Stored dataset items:
- - - -

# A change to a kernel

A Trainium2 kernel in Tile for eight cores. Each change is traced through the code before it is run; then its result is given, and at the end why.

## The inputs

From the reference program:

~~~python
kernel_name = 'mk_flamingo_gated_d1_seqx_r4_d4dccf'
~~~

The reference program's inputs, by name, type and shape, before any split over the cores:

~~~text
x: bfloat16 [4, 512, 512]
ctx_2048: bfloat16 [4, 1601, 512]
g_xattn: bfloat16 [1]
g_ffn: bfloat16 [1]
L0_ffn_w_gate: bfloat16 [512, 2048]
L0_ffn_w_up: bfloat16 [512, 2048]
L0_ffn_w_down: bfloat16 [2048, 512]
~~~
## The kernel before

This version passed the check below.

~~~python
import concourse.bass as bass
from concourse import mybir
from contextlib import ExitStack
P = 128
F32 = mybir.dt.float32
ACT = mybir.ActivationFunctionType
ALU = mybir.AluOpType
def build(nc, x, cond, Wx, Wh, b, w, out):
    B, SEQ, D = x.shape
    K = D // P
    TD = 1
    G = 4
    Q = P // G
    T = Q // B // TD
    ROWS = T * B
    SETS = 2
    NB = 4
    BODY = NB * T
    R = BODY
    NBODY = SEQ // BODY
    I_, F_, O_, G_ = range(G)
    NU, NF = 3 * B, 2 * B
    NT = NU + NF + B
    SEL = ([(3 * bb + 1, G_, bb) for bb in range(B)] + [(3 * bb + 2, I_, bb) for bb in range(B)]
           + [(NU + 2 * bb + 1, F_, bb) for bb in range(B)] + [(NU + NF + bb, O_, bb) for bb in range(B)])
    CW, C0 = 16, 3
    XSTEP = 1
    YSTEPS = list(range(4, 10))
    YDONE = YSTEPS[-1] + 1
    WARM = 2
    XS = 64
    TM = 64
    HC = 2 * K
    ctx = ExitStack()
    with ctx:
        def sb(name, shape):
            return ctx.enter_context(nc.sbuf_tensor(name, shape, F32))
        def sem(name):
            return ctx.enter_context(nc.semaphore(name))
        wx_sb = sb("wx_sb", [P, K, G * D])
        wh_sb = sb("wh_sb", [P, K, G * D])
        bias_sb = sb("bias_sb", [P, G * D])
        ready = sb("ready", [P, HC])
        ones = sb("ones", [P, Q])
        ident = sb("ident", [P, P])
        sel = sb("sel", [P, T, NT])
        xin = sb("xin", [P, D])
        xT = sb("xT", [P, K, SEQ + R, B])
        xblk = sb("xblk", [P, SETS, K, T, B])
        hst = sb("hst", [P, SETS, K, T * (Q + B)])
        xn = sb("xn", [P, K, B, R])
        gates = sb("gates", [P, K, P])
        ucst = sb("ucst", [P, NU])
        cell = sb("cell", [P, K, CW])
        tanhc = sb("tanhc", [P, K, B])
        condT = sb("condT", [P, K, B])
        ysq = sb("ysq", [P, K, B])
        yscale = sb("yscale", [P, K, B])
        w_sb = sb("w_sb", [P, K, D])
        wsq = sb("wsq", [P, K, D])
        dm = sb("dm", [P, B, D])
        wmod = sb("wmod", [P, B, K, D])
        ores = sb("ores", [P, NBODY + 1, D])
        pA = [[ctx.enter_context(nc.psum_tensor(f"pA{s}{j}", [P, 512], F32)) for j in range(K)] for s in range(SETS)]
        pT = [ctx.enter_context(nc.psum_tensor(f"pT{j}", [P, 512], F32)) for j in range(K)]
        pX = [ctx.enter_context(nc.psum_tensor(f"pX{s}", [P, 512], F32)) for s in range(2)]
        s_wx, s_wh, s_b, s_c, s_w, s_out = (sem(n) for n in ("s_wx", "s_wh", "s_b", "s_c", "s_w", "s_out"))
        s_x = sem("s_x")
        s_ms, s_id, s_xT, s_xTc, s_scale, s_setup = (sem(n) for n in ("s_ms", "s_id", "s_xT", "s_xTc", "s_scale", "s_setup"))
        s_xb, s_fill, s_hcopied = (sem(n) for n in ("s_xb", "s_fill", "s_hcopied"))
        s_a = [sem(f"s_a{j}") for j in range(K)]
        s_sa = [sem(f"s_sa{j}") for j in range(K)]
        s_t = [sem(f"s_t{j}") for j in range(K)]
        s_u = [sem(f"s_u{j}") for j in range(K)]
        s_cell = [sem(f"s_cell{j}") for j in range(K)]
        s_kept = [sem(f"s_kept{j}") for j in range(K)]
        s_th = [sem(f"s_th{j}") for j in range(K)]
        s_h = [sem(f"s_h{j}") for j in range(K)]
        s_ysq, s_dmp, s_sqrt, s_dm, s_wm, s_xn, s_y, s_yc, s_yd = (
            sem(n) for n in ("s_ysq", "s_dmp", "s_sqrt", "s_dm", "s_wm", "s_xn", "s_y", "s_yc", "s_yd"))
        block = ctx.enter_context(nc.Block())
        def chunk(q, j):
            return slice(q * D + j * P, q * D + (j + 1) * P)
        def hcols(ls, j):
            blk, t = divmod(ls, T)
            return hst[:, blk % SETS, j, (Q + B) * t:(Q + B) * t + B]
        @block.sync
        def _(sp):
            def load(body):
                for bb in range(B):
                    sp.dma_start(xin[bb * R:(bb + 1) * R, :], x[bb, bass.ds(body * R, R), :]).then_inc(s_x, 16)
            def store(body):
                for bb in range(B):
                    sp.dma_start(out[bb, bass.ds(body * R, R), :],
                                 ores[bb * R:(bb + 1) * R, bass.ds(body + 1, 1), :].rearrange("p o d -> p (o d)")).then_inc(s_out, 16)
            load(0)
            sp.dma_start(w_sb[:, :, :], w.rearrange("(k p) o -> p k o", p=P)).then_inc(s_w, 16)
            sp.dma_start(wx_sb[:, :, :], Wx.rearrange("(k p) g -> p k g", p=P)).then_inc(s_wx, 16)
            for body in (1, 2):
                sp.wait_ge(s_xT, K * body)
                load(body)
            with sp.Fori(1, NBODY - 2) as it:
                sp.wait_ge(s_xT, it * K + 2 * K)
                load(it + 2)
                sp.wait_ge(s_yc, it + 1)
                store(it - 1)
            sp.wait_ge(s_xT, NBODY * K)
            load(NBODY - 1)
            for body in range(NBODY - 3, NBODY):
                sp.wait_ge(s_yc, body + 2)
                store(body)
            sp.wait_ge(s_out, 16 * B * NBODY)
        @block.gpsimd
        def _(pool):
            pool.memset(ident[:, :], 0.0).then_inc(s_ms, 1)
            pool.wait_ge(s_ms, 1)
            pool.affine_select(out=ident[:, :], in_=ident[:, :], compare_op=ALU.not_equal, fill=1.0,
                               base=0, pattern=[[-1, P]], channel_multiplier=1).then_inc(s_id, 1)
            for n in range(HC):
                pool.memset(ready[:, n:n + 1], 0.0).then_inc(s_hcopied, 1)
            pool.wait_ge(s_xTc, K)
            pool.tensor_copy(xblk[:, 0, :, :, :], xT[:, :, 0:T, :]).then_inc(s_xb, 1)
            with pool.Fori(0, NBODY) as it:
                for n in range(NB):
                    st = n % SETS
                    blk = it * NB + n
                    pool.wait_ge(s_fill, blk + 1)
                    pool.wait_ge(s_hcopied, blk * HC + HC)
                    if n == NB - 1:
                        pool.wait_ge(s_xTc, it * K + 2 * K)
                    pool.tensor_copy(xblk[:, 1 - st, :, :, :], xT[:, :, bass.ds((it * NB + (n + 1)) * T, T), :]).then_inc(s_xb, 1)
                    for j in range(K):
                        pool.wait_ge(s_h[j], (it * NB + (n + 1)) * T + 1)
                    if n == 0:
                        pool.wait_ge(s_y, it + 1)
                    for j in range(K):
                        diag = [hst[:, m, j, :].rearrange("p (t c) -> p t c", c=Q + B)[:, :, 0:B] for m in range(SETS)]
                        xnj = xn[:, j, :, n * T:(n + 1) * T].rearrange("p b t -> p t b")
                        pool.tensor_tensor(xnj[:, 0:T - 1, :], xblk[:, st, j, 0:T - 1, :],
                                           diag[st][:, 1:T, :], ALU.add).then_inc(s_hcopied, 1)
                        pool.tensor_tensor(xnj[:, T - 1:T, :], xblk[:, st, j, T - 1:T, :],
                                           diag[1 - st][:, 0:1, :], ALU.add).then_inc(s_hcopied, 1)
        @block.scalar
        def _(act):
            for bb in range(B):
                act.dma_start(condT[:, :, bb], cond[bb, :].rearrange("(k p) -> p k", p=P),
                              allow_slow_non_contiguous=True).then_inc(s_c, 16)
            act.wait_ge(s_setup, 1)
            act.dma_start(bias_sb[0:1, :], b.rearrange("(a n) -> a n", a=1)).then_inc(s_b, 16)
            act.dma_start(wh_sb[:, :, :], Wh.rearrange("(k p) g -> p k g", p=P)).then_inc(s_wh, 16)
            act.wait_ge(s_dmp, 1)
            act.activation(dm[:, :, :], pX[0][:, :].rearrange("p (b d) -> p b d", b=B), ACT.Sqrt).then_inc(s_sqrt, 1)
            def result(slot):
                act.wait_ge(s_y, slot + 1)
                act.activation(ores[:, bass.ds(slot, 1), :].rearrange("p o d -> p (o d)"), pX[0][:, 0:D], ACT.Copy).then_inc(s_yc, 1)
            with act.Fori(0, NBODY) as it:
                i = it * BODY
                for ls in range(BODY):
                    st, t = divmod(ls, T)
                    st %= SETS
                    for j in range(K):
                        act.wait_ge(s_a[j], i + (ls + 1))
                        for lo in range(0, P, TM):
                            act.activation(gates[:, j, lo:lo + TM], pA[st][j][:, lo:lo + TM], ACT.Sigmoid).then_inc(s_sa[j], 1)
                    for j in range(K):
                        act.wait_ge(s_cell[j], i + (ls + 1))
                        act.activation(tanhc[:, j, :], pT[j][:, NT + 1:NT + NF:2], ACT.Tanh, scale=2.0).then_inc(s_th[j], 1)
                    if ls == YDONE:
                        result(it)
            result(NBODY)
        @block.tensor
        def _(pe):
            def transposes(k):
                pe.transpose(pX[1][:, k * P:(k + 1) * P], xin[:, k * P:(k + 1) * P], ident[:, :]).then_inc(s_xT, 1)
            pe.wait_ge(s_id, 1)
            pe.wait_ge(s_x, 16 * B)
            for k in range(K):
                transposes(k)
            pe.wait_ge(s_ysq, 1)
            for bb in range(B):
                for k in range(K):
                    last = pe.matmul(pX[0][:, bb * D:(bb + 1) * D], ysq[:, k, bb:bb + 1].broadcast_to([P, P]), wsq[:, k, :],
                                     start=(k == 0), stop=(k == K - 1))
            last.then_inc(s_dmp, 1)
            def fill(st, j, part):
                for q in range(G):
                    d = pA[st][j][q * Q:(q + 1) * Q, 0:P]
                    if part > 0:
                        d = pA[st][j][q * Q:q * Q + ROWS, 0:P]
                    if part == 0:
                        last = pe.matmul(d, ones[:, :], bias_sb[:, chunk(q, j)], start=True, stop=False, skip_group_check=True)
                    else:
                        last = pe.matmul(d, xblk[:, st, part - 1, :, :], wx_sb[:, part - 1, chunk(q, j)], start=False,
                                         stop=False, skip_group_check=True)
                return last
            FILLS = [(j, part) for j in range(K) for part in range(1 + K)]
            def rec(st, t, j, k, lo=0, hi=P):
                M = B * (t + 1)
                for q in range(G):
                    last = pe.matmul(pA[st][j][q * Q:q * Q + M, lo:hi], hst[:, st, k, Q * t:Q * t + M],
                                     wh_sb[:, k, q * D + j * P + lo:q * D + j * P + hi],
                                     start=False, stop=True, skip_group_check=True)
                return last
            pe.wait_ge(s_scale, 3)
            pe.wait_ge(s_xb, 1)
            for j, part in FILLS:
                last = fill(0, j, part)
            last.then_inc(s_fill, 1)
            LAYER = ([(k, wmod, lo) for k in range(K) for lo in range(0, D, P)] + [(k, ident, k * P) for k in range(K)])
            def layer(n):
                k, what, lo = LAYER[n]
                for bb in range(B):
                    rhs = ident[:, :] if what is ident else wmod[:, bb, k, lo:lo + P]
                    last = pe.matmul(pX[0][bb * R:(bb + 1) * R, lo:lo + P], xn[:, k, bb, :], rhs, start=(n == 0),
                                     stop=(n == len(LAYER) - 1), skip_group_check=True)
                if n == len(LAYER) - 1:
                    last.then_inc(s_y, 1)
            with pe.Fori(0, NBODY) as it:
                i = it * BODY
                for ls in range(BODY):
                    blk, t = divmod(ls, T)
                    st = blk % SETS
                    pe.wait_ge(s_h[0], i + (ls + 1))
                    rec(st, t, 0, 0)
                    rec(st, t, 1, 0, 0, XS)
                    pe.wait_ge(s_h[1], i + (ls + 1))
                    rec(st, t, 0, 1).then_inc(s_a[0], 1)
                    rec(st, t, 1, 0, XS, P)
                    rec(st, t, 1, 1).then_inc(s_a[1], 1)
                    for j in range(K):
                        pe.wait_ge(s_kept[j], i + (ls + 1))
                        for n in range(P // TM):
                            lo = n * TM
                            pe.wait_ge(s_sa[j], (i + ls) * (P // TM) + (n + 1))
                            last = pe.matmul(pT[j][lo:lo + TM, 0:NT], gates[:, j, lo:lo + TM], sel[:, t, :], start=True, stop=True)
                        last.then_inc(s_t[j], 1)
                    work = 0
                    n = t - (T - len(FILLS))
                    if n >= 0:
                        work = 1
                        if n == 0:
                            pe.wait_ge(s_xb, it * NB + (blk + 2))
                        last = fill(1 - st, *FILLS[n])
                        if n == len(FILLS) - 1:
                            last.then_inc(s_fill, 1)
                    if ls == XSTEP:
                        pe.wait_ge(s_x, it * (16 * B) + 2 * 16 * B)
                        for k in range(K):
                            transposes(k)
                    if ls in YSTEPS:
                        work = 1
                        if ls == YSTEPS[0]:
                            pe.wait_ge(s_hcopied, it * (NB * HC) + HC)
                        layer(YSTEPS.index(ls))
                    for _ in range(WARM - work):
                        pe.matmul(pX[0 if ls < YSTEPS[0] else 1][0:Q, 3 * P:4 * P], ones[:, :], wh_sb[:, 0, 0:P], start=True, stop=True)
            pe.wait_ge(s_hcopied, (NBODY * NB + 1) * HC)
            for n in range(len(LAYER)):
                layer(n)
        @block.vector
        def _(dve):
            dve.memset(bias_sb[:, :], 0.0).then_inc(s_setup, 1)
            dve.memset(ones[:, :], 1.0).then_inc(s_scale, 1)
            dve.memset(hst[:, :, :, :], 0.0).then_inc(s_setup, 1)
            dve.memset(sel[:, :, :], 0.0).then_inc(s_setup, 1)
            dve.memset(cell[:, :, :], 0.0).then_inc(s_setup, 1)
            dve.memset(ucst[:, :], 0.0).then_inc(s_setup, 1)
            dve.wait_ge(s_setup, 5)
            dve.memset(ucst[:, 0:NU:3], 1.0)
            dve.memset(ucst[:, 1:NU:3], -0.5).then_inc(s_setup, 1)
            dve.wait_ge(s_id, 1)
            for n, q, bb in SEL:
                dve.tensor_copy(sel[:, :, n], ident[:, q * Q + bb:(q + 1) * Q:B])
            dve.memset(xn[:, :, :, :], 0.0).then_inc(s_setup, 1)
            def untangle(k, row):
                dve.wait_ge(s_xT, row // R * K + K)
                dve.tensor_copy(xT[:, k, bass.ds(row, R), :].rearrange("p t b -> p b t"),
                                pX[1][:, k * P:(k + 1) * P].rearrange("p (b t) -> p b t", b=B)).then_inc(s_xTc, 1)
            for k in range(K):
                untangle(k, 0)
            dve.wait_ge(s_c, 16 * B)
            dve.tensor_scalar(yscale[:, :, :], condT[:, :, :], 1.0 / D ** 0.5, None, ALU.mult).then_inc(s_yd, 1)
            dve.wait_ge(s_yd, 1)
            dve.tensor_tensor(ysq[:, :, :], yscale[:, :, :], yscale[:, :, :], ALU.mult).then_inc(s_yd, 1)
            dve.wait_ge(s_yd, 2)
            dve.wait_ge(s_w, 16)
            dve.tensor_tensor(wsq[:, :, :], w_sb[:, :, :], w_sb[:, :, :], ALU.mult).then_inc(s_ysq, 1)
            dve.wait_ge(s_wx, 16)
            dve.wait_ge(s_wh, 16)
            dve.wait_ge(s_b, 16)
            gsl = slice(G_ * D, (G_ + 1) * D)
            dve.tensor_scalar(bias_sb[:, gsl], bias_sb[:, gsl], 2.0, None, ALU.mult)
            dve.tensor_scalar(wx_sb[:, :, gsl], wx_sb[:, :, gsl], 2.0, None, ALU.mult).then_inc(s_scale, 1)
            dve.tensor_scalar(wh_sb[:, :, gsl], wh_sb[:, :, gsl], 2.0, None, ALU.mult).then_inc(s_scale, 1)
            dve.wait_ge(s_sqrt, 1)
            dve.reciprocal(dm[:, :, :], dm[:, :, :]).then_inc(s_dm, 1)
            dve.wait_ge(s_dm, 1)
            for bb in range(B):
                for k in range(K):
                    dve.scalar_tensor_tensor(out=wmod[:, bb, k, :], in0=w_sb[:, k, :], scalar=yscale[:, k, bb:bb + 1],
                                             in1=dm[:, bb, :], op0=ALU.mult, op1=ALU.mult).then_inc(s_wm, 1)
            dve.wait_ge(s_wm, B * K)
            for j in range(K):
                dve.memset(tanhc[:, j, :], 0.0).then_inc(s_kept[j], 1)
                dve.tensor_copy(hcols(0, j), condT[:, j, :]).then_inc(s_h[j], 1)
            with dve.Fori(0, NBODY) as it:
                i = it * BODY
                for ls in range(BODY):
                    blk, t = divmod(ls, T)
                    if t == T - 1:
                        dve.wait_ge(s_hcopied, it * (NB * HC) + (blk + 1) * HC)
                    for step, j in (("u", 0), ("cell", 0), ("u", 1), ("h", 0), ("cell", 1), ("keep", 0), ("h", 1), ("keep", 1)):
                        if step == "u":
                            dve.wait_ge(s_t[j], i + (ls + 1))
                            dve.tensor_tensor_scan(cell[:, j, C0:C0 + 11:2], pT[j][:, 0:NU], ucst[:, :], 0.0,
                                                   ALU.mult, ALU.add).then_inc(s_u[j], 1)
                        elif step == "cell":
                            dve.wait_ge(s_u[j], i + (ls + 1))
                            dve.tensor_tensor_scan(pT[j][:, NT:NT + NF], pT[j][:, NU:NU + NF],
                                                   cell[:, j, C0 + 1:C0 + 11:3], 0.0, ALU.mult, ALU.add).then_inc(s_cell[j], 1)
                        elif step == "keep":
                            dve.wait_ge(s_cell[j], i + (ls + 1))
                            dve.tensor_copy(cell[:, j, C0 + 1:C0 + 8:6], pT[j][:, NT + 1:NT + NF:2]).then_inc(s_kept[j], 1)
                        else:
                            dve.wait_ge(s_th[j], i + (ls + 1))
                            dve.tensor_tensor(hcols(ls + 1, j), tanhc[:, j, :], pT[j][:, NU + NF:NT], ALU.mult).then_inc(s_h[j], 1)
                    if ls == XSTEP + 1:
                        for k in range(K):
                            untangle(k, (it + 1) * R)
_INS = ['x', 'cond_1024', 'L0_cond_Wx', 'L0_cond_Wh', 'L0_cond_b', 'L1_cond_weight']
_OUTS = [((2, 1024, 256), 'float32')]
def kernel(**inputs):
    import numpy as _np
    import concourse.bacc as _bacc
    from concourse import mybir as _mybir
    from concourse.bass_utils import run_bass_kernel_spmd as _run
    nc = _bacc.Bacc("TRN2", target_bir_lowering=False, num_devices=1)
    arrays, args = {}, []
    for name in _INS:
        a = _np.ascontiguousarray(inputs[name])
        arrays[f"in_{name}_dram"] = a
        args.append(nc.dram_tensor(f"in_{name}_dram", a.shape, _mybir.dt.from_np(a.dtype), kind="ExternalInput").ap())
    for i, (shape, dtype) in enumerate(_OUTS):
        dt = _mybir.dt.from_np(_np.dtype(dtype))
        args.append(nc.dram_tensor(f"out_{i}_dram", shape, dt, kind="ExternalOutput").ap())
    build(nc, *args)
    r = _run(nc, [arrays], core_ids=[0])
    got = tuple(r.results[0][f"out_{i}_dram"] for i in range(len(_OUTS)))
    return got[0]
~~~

- - - -

## Task
Return, from the entries, each line that holds "build".

## Your response
def build(nc, x, cond, Wx, Wh, b, w, out):
    build(nc, *args)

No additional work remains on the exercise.